Ransomware Groups Still Exploiting SonicWall Firewall Vulnerability Despite Patch

 

More than a year after SonicWall released a patch for CVE-2024-40766, a critical vulnerability affecting its next-generation firewalls, attackers linked to the Akira ransomware-as-a-service operation continue to exploit the flaw to breach organizations.

Similar to incidents in September 2024 and earlier this year, affiliates of the Akira group are behind the latest wave of attacks. The spike observed in July 2025 was partly due to organizations upgrading from Gen 6 to Gen 7 SonicWall firewalls without resetting local user passwords as recommended by SonicWall.

Attackers have also expanded their techniques. According to Rapid7’s Incident Response team, there has been “an uptick in intrusions involving SonicWall appliances” since early August 2025. Their findings indicate that the Akira group may be chaining together three different security weaknesses to gain access and deploy ransomware.

CVE-2024-40766, which remains unpatched in some environments.

A misconfiguration in the SSLVPN Default Users Group setting. SonicWall explains:

“This setting automatically adds every successfully authenticated LDAP user to a predefined local group, regardless of their actual membership in Active Directory. If that default group has access to sensitive services – such as SSL VPN, administrative interfaces, or unrestricted network zones – then any compromised AD account, even one with no legitimate need for those services, will instantly inherit those permissions.”
“This effectively bypasses intended AD group-based access controls, giving attackers a direct path into the network perimeter as soon as they obtain valid credentials.”

Abuse of the Virtual Office Portal feature in SonicWall appliances, which attackers are using to configure MFA/TOTP on already compromised accounts.

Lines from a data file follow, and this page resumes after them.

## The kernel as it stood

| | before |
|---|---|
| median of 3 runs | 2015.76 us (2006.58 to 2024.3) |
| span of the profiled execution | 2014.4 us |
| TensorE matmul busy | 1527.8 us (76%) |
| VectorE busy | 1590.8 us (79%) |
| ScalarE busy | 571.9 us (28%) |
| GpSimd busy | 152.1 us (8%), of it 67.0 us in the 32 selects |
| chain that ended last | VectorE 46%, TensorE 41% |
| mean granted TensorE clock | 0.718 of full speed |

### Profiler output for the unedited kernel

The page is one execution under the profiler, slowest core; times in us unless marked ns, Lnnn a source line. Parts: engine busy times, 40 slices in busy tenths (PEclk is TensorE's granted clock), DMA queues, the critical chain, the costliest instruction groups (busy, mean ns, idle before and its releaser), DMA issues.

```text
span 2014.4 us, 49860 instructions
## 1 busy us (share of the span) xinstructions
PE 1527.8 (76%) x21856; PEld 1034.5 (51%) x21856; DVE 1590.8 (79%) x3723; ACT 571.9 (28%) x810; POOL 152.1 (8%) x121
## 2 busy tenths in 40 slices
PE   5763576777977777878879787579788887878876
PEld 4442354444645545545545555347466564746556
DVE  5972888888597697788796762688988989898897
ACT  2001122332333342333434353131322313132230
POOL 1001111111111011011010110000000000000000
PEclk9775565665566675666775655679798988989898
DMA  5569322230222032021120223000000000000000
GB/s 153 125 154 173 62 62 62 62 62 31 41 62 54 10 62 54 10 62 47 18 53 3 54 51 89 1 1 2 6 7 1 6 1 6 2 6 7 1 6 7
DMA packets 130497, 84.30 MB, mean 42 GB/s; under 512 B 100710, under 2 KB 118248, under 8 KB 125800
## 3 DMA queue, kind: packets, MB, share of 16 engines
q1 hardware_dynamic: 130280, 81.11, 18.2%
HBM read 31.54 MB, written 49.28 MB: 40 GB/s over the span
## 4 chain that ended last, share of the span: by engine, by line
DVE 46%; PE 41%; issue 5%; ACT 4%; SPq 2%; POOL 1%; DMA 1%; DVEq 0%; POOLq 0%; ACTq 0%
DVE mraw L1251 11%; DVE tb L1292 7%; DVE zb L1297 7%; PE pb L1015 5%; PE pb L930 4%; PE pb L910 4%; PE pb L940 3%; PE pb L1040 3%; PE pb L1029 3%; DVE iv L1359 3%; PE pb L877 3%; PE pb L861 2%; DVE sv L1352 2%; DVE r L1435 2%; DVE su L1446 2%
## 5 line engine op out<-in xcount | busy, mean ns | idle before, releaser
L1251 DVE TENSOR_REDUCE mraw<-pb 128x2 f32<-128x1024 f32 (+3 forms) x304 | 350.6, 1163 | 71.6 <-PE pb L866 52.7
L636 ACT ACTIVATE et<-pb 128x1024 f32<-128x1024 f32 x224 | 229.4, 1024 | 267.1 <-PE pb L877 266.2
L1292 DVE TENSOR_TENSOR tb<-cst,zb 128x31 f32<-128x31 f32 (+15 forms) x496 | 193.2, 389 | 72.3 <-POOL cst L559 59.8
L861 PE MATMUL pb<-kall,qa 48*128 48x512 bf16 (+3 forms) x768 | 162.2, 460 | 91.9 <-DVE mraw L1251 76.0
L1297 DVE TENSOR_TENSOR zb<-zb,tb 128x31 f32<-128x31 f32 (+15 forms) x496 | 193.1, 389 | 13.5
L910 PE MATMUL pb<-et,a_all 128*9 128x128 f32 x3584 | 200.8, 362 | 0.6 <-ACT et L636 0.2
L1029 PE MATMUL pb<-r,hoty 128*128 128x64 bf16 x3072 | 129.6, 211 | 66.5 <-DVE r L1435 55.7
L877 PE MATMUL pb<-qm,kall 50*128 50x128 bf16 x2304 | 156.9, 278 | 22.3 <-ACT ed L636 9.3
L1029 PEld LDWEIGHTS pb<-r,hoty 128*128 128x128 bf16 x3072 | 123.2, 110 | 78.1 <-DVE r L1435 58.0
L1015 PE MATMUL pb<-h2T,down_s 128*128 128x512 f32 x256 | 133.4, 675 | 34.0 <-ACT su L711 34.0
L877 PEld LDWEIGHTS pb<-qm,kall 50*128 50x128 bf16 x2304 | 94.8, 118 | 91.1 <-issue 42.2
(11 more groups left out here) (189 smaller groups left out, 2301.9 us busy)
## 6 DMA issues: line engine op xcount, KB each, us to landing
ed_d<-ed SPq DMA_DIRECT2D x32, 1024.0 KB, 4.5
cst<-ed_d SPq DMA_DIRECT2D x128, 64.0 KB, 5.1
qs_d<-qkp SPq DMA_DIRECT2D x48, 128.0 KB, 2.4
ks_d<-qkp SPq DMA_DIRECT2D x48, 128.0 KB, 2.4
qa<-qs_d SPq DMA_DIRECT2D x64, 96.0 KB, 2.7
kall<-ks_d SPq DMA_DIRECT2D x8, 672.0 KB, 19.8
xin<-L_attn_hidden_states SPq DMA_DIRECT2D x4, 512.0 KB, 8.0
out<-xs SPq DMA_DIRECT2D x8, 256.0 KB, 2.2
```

The Australian Cyber Security Centre (ACSC) has also issued warnings about increased Akira activity targeting Australian entities via CVE-2024-40766.

According to Rapid7, the attackers’ method remains consistent: they gain entry through the SSLVPN component, escalate privileges to elevated or service accounts, exfiltrate sensitive data from file servers and network shares, disable or delete backups, and finally execute ransomware at the hypervisor layer.

Recommended Mitigations

Organizations relying on SonicWall firewalls are advised to:

  • Rotate passwords on all SonicWall local accounts and delete unused ones.
  • Enforce MFA/TOTP for SSLVPN services.
  • Set the Default LDAP User Group to “None.”
  • Restrict Virtual Office Portal access to trusted local networks and closely monitor usage.
  • Ensure all appliances run the latest firmware updates.

SonicWall recently highlighted that SonicOS 7.3.0 introduces additional protections against brute-force attacks and enhanced MFA controls, providing stronger defense against ransomware intrusions.